While Johnson did not pull the trigger on the .9 mm-caliber handgun that killed his fellow gang member, he claimed to have done so during his accomplices’ 2007 murder trial. It was a bid to save them and gain status in his gang. In fact, Johnson lured Miller to an Anaheim alley from a Costa Mesa party under the guise of buying drugs that night. The gang, Public Enemy Number One, of which Miller was a founding member, approved the hit because Miller had spoken to the media a year earlier about life in the gang.

Miller was shot in the back of the head at close range. Johnson and his accomplices left the body to be found.

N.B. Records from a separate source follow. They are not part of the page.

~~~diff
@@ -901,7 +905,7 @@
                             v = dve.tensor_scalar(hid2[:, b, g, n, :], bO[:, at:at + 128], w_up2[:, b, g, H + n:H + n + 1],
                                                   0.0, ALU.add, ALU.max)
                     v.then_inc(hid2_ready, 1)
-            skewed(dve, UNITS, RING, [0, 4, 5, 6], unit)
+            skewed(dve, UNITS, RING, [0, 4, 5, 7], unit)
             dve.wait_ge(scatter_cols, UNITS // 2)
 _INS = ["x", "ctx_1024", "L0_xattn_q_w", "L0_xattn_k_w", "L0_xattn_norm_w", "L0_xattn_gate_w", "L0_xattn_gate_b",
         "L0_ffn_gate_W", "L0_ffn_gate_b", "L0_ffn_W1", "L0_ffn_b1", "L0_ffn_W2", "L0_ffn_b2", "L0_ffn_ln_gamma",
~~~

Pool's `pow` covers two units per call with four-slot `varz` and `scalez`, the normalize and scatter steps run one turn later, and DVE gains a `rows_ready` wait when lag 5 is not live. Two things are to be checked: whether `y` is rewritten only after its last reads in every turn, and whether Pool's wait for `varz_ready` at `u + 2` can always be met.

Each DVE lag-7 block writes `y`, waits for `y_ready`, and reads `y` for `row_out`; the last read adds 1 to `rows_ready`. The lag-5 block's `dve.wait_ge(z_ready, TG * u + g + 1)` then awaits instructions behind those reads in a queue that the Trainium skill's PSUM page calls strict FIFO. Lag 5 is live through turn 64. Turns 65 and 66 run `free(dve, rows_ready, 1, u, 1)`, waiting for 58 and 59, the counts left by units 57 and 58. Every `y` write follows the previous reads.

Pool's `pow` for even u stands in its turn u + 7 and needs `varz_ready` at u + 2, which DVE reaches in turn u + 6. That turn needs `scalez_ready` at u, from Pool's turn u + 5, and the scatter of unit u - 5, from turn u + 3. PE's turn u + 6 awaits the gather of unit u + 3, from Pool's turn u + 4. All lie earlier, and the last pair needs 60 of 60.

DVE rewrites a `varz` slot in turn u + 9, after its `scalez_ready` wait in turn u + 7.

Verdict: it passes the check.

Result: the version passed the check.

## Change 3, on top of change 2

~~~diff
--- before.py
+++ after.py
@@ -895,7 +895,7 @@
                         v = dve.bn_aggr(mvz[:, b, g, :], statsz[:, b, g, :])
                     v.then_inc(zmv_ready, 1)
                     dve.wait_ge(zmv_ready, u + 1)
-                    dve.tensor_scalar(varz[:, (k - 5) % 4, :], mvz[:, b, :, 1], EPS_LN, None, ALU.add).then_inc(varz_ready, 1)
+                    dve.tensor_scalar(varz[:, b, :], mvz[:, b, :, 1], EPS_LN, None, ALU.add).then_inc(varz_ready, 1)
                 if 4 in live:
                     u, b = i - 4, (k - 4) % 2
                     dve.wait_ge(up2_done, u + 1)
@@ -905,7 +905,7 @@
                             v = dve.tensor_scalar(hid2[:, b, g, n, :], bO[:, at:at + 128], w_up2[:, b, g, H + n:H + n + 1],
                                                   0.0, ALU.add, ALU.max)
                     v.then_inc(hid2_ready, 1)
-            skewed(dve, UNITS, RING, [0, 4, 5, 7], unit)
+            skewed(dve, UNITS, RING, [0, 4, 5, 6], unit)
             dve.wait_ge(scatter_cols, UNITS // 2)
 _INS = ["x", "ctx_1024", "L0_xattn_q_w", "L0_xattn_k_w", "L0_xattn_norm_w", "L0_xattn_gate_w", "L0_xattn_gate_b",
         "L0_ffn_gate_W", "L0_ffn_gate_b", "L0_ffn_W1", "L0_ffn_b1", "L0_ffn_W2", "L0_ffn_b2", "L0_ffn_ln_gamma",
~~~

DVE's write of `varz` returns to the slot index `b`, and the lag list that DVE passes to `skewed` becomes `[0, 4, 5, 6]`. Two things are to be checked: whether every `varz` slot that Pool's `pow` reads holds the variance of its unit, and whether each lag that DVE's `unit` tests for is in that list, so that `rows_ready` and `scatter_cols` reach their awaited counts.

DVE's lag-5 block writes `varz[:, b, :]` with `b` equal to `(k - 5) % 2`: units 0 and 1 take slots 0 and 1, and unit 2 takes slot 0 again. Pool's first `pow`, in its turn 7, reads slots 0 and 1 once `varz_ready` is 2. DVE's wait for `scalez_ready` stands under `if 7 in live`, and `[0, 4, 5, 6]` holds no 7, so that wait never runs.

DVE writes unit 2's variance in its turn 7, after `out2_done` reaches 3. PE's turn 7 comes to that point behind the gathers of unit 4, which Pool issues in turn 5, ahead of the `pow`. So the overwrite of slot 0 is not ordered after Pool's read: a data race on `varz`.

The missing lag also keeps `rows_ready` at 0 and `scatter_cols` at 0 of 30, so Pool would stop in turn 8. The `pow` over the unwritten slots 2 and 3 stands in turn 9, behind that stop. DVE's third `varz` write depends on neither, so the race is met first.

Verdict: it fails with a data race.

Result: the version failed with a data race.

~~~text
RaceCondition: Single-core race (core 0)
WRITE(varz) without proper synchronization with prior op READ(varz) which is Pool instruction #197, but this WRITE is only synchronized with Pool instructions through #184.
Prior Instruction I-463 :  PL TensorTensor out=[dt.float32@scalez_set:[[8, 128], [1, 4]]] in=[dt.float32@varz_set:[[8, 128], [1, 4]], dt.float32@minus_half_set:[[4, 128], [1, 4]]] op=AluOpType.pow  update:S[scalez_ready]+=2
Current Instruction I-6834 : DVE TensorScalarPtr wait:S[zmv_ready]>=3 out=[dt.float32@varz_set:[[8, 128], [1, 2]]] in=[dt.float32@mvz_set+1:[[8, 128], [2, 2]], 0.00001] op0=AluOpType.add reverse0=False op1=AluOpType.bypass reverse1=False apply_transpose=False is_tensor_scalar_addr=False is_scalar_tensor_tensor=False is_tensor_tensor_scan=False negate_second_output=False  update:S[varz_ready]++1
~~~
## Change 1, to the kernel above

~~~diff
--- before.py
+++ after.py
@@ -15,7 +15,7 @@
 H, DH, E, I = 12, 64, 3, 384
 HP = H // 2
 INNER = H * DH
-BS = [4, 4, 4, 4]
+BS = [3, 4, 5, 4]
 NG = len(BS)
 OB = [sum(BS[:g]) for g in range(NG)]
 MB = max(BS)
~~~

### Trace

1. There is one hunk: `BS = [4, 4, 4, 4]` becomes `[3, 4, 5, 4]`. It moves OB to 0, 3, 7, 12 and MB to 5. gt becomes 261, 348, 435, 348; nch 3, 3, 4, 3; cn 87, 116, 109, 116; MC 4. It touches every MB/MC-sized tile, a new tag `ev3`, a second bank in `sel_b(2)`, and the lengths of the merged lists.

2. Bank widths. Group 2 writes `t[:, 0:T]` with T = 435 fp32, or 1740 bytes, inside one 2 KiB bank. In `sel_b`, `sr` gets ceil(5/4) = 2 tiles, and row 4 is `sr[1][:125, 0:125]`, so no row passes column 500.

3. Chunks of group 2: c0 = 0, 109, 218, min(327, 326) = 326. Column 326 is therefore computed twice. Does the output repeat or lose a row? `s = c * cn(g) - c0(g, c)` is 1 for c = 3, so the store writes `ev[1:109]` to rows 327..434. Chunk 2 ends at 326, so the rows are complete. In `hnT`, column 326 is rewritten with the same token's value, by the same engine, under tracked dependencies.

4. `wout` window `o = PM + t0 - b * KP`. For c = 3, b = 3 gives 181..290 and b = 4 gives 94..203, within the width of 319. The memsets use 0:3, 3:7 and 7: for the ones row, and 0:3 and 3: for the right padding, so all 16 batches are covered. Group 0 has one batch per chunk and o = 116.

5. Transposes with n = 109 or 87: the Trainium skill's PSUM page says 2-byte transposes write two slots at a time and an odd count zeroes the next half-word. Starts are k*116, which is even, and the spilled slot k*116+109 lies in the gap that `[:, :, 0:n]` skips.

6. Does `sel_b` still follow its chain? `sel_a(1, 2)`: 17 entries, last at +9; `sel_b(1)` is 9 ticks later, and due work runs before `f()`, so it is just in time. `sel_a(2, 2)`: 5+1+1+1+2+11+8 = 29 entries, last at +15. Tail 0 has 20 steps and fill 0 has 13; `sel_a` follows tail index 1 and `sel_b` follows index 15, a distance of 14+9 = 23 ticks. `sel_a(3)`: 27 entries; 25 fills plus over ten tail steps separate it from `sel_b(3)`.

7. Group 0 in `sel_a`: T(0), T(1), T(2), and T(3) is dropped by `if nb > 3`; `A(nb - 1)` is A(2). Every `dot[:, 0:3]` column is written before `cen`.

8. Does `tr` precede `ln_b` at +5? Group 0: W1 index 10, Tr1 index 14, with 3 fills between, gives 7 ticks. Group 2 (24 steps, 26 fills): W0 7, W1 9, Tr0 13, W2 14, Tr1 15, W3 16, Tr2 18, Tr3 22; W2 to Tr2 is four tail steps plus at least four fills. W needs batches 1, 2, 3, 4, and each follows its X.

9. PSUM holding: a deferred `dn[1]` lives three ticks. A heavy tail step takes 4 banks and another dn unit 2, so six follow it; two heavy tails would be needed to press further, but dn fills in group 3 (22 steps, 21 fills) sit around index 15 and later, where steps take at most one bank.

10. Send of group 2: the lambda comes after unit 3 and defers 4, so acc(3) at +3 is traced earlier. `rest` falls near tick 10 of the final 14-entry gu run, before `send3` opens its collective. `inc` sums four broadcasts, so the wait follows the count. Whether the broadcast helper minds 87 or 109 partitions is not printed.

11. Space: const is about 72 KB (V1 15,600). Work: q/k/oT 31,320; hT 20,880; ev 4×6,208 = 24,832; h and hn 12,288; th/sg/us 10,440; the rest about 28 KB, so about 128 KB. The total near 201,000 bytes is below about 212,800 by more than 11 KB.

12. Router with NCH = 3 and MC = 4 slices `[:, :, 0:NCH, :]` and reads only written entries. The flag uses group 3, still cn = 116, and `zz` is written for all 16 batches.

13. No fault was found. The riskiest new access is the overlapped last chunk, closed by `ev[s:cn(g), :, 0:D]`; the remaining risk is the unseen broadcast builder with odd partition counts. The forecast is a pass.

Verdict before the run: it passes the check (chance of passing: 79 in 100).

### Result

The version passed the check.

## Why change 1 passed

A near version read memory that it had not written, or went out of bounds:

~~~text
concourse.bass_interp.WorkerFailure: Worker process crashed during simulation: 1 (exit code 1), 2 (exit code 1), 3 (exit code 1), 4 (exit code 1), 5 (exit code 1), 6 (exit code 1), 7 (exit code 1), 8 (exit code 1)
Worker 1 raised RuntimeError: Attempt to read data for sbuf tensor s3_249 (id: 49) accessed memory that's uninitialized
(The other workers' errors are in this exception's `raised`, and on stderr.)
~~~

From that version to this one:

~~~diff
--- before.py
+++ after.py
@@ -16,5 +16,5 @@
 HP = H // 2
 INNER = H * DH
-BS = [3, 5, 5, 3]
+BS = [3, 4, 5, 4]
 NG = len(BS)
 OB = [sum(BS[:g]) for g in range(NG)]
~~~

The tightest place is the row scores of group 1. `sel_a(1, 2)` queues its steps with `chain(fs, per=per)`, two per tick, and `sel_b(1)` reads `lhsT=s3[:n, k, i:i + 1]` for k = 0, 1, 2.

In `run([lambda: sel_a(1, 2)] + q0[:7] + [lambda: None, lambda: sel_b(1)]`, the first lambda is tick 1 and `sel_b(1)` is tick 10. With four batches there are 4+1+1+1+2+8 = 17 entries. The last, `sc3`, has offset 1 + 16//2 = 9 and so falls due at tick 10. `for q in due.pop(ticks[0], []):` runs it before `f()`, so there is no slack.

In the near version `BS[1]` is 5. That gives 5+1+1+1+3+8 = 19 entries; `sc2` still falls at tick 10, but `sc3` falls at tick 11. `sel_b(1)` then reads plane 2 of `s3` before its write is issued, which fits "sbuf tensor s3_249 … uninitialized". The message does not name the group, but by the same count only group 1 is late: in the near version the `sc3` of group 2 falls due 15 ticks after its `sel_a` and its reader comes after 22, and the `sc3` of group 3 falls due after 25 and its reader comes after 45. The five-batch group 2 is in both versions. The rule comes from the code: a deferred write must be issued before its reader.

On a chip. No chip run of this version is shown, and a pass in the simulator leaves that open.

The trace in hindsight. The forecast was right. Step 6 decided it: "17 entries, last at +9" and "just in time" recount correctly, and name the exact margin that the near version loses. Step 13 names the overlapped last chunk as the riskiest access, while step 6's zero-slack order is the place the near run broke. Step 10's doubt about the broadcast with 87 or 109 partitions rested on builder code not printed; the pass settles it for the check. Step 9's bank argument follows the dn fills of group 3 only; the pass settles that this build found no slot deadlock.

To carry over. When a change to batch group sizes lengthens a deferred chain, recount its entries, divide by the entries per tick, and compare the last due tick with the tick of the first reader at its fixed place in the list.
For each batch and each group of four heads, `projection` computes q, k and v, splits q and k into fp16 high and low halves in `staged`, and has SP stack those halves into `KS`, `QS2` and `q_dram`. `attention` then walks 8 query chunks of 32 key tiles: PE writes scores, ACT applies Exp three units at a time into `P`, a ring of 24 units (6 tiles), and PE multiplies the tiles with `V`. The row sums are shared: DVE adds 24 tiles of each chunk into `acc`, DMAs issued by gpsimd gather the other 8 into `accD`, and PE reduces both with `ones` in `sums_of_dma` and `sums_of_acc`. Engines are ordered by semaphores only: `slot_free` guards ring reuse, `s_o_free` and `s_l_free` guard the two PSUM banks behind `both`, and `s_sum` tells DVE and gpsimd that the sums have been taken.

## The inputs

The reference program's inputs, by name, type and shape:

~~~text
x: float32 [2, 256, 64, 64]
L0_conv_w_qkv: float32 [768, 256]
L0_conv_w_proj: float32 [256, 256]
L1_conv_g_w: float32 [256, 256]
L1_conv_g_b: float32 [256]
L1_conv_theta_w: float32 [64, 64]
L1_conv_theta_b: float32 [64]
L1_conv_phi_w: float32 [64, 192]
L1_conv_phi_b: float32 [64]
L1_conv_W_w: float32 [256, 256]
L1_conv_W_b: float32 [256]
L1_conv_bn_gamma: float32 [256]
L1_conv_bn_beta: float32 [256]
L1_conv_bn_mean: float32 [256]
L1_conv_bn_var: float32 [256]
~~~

During the trial, Deputy Dist. Atty. Ebrahim Baytieh argued that Johnson has aspirations of rising to the gang’s highest ranks, and that can only be accomplished through continual violence. Johnson’s defense attorney, Michael Molfetta, told the jury that his client was guilty, but Molfetta laid the foundation for his argument next week that Johnson is the product of a violent prison system.

During closing statements Wednesday, Molfetta tried to mitigate the nature of Miller’s killing by stating that Johnson wanted Miller facing his executioner, instead of shot from the back.

The penalty phase of the trial will begin at 9 a.m. Monday in Santa Ana’s Central Justice Center, Department C-35.